—Et comme elle n'a pas d'égale au monde, elle est nommée première télégraphiste de la Bourse, à New-York. Tant pis pour vous! Au revoir!
Frank Smith vit le soleil se lever sur un visage de femme, et, dans le silence, il crut entendre quelques mots entrecoupés. C'était, sans doute, la nouvelle employée qui le remerciait. Mais une autre voix, fort désagréable, celle de presque un demi-siècle d'expérience, lui disait à l'oreille:
«Vous avez parlé trop vite, mon ami. Sottise! Vous avez fait une sottise. Elle est trop jolie pour la Bourse, et pour vous qui êtes marié.»

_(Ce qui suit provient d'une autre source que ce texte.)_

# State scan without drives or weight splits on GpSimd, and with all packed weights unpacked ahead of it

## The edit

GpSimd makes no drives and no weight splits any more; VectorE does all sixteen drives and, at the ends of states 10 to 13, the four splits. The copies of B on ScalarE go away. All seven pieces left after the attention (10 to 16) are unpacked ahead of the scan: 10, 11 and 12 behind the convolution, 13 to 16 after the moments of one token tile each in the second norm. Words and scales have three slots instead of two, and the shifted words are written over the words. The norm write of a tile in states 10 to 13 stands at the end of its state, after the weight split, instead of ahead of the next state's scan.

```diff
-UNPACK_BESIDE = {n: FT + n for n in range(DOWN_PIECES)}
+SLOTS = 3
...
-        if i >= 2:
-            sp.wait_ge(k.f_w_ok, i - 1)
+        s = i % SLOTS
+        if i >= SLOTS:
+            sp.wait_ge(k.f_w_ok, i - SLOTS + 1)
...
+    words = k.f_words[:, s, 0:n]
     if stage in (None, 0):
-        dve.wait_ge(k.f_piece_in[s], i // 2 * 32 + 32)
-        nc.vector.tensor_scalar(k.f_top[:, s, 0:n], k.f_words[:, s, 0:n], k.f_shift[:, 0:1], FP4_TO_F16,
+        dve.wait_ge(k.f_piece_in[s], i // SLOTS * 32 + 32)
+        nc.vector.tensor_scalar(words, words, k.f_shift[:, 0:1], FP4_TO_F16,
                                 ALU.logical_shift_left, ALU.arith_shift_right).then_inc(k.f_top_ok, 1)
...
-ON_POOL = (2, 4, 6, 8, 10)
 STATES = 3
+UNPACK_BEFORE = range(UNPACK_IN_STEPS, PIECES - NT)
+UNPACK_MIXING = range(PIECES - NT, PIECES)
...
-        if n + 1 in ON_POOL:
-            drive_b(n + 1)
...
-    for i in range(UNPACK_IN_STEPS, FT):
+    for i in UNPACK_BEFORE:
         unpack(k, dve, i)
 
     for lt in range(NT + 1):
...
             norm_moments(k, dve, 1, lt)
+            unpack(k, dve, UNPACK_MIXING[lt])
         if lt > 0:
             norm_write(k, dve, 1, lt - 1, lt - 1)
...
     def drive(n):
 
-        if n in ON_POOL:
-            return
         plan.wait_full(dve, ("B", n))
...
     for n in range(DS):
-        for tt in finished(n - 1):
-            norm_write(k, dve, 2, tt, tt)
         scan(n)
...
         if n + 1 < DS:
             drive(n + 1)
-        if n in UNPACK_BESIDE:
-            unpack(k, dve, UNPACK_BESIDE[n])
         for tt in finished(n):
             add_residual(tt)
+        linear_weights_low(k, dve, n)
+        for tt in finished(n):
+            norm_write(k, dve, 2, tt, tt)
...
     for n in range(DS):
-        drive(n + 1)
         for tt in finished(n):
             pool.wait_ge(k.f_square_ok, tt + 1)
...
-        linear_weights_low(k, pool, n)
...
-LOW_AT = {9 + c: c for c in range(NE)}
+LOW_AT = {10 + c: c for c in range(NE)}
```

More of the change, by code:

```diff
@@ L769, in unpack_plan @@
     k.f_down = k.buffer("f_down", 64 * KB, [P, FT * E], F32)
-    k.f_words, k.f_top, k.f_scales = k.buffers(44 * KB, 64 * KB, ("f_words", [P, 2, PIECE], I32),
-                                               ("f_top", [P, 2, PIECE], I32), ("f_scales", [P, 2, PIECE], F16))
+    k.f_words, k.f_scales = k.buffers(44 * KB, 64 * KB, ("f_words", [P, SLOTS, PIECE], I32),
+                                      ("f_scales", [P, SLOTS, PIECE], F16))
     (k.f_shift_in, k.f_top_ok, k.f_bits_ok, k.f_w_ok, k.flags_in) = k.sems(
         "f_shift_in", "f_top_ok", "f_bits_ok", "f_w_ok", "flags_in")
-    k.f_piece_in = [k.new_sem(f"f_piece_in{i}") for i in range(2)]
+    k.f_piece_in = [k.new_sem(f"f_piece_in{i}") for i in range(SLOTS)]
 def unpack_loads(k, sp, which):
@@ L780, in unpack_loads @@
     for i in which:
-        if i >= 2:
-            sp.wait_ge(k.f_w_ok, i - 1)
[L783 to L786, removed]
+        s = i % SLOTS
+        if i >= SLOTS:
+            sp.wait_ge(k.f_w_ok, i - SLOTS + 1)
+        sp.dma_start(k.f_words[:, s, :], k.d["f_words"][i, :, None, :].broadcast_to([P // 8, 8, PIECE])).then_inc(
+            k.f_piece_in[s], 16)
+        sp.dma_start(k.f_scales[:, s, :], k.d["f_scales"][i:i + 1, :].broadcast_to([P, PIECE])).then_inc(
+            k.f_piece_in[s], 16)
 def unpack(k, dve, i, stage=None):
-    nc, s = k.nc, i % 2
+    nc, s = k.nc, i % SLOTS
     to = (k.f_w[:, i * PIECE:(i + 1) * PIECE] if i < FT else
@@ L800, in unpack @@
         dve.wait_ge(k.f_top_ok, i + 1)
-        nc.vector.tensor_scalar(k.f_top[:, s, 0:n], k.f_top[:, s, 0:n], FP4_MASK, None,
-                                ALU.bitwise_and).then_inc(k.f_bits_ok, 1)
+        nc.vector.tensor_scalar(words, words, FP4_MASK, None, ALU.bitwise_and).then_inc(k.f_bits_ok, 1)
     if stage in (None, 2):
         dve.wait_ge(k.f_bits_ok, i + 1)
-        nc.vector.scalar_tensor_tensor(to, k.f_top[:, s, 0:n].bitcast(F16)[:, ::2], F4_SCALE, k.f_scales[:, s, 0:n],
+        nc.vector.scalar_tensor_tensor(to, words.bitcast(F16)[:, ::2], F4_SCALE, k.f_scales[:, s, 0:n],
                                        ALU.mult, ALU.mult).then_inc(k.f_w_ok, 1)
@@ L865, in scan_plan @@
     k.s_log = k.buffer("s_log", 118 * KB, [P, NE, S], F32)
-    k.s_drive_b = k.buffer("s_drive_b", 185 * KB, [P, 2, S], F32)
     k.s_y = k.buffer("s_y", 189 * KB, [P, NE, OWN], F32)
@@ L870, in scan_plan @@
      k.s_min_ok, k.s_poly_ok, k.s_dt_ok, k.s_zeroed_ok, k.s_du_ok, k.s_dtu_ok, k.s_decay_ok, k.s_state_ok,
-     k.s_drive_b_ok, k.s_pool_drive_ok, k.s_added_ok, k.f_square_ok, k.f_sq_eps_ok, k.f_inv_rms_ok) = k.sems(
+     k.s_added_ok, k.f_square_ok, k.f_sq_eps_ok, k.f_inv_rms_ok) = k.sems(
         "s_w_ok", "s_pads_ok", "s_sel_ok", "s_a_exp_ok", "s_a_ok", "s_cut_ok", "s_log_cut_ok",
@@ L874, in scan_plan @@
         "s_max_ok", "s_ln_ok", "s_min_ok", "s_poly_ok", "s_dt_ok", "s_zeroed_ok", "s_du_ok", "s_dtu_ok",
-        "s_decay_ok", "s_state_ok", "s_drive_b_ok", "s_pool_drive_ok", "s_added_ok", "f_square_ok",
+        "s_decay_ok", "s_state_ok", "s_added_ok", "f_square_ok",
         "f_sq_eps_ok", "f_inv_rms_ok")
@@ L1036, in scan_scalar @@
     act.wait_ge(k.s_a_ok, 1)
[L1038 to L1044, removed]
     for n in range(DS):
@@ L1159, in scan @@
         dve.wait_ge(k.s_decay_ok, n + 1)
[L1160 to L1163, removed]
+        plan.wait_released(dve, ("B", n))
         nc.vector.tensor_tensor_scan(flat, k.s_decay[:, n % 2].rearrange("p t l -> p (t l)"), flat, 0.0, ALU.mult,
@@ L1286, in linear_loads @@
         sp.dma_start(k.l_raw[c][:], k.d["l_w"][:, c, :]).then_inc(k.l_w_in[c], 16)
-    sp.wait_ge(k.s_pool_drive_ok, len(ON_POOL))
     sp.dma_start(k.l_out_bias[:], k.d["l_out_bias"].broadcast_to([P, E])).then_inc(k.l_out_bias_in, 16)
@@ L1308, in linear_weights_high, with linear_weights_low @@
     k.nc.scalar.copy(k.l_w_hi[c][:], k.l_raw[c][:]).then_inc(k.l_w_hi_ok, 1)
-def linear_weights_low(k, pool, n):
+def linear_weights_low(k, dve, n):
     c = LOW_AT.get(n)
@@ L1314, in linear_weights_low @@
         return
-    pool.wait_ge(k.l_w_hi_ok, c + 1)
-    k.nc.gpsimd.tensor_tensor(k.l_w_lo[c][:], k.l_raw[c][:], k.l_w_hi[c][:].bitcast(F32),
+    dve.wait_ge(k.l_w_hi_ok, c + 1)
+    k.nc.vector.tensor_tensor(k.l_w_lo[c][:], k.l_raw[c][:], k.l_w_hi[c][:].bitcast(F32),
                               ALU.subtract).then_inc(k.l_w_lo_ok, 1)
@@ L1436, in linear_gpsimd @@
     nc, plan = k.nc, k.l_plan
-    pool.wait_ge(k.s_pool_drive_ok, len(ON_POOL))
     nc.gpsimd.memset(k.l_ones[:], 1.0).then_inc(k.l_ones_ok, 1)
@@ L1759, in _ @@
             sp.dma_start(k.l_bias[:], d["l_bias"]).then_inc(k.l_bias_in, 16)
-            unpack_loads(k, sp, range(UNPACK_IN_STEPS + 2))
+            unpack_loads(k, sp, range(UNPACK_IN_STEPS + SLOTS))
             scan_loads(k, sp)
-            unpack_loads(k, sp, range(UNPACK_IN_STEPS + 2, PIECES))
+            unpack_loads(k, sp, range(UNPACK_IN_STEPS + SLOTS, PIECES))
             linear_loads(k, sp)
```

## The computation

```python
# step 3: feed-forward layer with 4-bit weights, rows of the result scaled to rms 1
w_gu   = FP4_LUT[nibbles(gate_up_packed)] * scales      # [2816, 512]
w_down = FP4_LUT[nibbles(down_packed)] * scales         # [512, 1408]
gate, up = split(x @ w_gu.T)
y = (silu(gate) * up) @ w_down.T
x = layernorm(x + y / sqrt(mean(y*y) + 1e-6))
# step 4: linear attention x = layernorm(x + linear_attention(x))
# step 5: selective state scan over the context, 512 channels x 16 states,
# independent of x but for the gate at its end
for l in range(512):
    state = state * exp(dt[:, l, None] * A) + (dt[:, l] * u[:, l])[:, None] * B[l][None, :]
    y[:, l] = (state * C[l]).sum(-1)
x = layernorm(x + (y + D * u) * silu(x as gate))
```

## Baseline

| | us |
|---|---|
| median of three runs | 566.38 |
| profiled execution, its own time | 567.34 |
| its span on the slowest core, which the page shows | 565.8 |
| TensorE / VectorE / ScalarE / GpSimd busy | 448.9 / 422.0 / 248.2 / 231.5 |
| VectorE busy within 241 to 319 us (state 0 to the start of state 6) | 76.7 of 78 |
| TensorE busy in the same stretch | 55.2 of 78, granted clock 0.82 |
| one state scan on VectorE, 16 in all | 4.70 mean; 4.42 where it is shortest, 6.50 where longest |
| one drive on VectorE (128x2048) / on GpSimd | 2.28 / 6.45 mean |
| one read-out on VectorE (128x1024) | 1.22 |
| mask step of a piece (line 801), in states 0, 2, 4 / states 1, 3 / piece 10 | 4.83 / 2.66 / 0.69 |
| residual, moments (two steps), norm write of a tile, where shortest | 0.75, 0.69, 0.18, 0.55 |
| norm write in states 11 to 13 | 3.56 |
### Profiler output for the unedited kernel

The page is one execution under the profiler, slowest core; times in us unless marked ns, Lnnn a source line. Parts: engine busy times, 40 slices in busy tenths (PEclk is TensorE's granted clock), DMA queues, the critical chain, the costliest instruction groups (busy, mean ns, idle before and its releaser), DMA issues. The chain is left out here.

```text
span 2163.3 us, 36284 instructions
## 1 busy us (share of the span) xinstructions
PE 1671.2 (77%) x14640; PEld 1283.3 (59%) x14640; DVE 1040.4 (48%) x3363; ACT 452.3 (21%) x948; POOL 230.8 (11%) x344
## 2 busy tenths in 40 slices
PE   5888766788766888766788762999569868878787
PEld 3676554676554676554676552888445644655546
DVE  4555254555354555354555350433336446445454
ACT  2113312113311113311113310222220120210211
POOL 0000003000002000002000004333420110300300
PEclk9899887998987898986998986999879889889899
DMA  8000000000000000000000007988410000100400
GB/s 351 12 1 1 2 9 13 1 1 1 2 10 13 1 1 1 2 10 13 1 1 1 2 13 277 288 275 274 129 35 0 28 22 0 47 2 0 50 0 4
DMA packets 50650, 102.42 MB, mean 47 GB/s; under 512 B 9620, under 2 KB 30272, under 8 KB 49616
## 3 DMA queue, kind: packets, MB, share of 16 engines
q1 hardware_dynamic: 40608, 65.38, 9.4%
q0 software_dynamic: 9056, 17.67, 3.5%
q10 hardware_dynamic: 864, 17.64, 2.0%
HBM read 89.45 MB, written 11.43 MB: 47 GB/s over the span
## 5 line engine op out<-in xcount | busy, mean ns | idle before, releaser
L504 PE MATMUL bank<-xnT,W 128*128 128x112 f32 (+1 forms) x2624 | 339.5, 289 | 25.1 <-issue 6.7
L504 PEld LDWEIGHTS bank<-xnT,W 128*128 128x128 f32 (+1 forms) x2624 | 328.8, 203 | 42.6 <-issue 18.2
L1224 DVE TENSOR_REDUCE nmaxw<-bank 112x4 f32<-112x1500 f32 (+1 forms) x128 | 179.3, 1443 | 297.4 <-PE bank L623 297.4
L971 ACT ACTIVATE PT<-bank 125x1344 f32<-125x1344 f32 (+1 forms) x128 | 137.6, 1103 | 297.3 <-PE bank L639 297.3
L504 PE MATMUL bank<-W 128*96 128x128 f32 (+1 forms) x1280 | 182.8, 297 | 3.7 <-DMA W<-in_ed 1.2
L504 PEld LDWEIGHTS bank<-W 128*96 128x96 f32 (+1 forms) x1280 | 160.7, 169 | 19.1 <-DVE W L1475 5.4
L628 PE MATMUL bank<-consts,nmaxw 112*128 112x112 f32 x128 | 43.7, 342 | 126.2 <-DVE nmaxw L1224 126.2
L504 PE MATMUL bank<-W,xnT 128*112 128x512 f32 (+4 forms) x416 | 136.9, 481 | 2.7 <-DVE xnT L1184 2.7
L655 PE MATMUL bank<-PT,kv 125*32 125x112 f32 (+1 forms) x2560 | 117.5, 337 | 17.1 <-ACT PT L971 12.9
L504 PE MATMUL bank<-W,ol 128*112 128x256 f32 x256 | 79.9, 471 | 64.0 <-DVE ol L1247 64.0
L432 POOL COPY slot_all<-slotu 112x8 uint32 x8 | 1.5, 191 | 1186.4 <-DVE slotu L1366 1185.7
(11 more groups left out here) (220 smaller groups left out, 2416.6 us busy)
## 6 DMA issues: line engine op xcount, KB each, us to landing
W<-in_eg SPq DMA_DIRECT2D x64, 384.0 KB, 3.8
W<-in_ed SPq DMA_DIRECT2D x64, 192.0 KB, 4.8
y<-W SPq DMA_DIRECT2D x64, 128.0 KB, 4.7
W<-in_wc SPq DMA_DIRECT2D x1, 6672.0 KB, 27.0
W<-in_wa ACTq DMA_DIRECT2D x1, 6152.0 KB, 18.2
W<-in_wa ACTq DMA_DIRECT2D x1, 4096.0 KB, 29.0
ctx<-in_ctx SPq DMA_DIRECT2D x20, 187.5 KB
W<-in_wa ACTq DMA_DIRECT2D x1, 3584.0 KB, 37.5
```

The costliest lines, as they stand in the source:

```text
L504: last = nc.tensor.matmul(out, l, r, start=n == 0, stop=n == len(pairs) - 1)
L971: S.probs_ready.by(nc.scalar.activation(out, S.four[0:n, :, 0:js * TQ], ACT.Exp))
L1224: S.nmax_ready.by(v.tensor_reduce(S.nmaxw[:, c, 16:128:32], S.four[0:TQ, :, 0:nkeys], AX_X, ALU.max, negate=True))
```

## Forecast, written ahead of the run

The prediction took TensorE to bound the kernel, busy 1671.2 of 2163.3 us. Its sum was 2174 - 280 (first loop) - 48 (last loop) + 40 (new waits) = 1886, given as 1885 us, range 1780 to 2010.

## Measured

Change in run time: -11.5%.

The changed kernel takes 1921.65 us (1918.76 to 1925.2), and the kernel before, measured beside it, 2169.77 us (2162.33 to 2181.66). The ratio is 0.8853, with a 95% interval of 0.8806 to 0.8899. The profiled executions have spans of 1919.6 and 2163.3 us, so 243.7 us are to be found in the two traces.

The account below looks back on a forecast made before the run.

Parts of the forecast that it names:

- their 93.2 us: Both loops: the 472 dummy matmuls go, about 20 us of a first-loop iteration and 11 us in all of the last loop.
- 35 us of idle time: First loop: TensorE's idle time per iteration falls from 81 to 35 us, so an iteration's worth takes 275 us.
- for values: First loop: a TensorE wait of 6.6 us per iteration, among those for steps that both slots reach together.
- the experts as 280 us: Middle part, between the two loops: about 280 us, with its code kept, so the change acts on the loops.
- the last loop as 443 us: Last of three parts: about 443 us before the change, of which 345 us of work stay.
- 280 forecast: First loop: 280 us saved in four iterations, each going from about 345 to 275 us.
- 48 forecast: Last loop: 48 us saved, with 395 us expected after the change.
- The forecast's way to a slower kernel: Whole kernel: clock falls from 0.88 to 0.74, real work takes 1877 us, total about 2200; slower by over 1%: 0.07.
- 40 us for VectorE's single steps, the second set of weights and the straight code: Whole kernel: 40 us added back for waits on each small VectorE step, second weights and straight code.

Brutalement, alors, pour mieux secouer l'espèce de fascination qui pesait sur lui, il répéta à voix haute ce qu'il pensait tout bas et ajouta:
—N'importe, c'est dit, et chacun sait que ma parole vaut un chèque... Vous connaissez le métier à fond. Si vous pouviez vous défigurer ou devenir bossue, vous seriez parfaite. Telle que vous voilà, nous vous essaierons quand même à la corbeille. Mais, il vous faut d'abord jurer le secret le plus absolu sur tous les télégrammes, toutes les conversations que vous expédierez, que vous entendrez, que vous devinerez... Vous allez porter au bout de ces petits doigts bien des fortunes, et encore plus de ruines. Le seul moyen d'éviter les pièges que chacun vous tendra, ce sera d'être une machine, rien autre, entendez-vous? et qui saura tout et qui ne dira rien. Rien. À quel culte appartenez-vous?
—Je suis catholique romaine, née à New-York de parents français.
—Eh bien, miss d'Auray, vous allez jurer devant moi, sur le Christ qui ferme cette Bible, une discrétion pleine, entière, absolue. Levez la main; baisez la croix... que Dieu vous soit en aide!
II
TOM TILDENN
Cinq heures du matin. Là-bas, sans doute, les champs et les bois de la Nouvelle-Angleterre se réveillent au souffle de la brise; des prairies, des taillis, s'exhale une essence de vie nouvelle, et ces sourdines d'orgues lointaines qui chantent parmi les hautes herbes, c'est l'hymne des abeilles jusqu'à l'heure où frémissantes, comme enivrées, elles s'en vont, par les chemins de l'air, glissant vers la ruche qui embaume.